Social media, indecent dressing, and a high increase in sexual violence
For me, I don’t think it’s a contributing factor, but it’s actually a major problem when it comes to engaging in sexual activities. You should learn to control yourself, which is why I’m talking about behavioural change. When I mean behavioural change, your mindset already tells you it’s a no-go area and you should not engage in it. So if a lady decides to dress in a way she is comfortable with or even decides to walk naked, that doesn’t give you the right as a man to rape her. Even for a woman, it doesn’t give you the right to violate a man. If we say indecent dressing is the cause of most rape cases, how about a two-year-old wearing diapers? Is she sexually appealing? Or a woman covered in a hijab with no part of her body showing—is she sexually appealing?
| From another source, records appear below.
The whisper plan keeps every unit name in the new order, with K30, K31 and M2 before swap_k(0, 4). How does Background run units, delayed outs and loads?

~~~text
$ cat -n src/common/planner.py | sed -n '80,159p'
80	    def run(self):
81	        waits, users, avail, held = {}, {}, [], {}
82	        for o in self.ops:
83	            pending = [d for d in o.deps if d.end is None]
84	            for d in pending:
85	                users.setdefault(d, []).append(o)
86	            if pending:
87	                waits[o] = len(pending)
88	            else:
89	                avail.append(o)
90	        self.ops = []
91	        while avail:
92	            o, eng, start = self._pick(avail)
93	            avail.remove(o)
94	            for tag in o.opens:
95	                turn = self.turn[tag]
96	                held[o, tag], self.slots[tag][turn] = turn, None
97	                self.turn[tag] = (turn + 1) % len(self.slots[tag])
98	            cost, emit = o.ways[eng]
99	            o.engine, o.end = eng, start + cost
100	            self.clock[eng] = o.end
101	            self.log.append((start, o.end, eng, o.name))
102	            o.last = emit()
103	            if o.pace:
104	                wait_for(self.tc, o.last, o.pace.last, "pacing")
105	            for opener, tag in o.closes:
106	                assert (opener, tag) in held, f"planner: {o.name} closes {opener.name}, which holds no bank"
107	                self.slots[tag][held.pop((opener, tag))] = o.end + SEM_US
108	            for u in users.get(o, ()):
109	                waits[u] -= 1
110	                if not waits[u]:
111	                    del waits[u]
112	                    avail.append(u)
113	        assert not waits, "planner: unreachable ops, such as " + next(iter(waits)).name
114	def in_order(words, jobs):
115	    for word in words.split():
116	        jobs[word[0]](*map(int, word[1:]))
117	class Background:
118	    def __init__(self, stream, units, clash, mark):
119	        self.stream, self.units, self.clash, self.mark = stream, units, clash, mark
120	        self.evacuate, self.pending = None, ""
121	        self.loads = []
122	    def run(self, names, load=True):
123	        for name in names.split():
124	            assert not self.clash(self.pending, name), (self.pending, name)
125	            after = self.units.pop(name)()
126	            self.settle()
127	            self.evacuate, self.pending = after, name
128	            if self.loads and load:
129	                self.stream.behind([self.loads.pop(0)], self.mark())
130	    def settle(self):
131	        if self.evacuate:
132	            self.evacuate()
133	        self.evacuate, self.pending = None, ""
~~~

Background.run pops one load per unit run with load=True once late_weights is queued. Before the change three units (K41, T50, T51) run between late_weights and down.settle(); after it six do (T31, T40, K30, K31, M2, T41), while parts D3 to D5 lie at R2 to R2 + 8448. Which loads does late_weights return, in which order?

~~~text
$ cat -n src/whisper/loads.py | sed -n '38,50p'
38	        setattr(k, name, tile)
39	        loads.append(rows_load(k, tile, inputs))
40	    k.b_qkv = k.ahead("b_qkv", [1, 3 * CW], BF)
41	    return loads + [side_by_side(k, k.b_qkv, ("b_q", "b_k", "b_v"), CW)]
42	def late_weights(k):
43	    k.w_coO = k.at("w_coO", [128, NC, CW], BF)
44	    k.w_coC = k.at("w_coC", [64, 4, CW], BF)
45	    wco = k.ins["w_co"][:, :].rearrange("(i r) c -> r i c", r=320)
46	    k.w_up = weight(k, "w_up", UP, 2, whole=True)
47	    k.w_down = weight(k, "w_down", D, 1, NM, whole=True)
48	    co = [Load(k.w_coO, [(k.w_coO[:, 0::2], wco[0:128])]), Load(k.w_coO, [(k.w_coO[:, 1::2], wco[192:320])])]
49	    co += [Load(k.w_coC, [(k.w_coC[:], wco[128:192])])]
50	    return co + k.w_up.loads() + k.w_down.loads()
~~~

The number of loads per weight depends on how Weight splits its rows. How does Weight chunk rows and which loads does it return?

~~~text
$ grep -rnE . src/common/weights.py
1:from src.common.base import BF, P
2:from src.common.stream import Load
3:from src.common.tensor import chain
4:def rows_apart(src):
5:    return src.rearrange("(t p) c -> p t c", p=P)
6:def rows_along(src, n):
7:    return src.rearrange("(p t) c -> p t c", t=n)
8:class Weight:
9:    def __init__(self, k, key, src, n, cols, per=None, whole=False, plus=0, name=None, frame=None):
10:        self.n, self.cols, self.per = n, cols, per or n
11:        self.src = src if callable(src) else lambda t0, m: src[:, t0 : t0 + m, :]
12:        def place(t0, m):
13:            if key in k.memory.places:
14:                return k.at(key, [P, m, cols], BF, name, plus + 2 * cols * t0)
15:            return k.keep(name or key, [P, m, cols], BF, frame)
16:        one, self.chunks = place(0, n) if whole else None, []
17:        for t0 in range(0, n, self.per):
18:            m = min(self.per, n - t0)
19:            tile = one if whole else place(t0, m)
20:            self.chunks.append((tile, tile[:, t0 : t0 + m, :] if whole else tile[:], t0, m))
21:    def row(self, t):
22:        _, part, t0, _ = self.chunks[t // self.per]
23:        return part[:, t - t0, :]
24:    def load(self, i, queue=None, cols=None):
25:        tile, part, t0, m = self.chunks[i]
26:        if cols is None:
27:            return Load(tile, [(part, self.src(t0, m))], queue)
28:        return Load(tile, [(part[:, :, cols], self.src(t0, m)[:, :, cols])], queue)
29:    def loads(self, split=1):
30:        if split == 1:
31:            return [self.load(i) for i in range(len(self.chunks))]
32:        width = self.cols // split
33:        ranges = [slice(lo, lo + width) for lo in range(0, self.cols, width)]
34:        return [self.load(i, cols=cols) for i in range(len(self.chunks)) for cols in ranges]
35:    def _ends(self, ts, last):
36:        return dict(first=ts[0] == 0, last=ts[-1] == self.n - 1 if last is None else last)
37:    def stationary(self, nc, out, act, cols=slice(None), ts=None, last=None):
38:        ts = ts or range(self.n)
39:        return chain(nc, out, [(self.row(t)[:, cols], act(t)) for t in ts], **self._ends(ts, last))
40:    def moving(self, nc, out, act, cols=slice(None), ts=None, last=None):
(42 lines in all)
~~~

So, whether dressing or not, social media or not, it’s a no.
You also see the situation of ladies being lured into hotels after chatting on social media, and their nude pictures or videos are taken either with or without their consent. So, there’s also online gender-based violence.
Online gender-based violence happens when you start talking to the lady, professing love to her, and beg her to send her nudes to you. The moment she sends her nude pictures to you, you start blackmailing and extorting her. You threaten to post the pictures online if she stops giving you money. Another form of gender-based violence is body shaming or slut shaming. It psychologically affects the woman. The biggest one is girls being killed and used for different forms of rituals after meeting a guy online. At the same time, we also need to be assertive; let’s be able to do our background check. The lady should also check who this person is. Do not visit anyone whose identity you do not know; do not be swept away by the desire to visit a stranger. Be sure to know one person or the other he knows or you know in debt. If you must meet, let it be an open place. People should also know about your whereabouts; at least tell someone about who you are speaking to. Do not do things in secrecy; secrecy actually breeds evil. Even if you cannot tell your parents, at least tell a friend or sibling. It is important that we are also very wise.
Blaming the victims’ stigmatization
People should understand that the perpetrator should be shamed and blamed, not the victim or survivor. Our mindset is so porous in this part of the world that if a person is raped, we discriminate against that person. I am aware of a case where a woman’s fiancé rejected her a few weeks before their wedding after learning that she had previously experienced rape. The man said he ”can’t marry a woman that another man has slept with’’. I asked myself, “Is it her fault that she was raped? Those people have a very strong culture, and culture is playing a very strong part in this whole discrimination and stigmatization thing. So people should understand that it is not the fault of the person; the person didn’t ask to be raped.
Advice for victims of sexual domestic violence
The advice I have for victims of domestic violence is that if it’s a life-threatening case, please leave so that you can live. Most women will say I’m staying for the sake of my children. If you die now, another woman will come and take care of the children. It’s important that you take action before it’s too late. For rape survivors, I stand with you, and I understand that it is a lot of trauma, but the first approach is for you to please get help to get a form of therapy to help you heal. Do not ever blame yourself; it is not your fault. Shame on that person who actually raped you.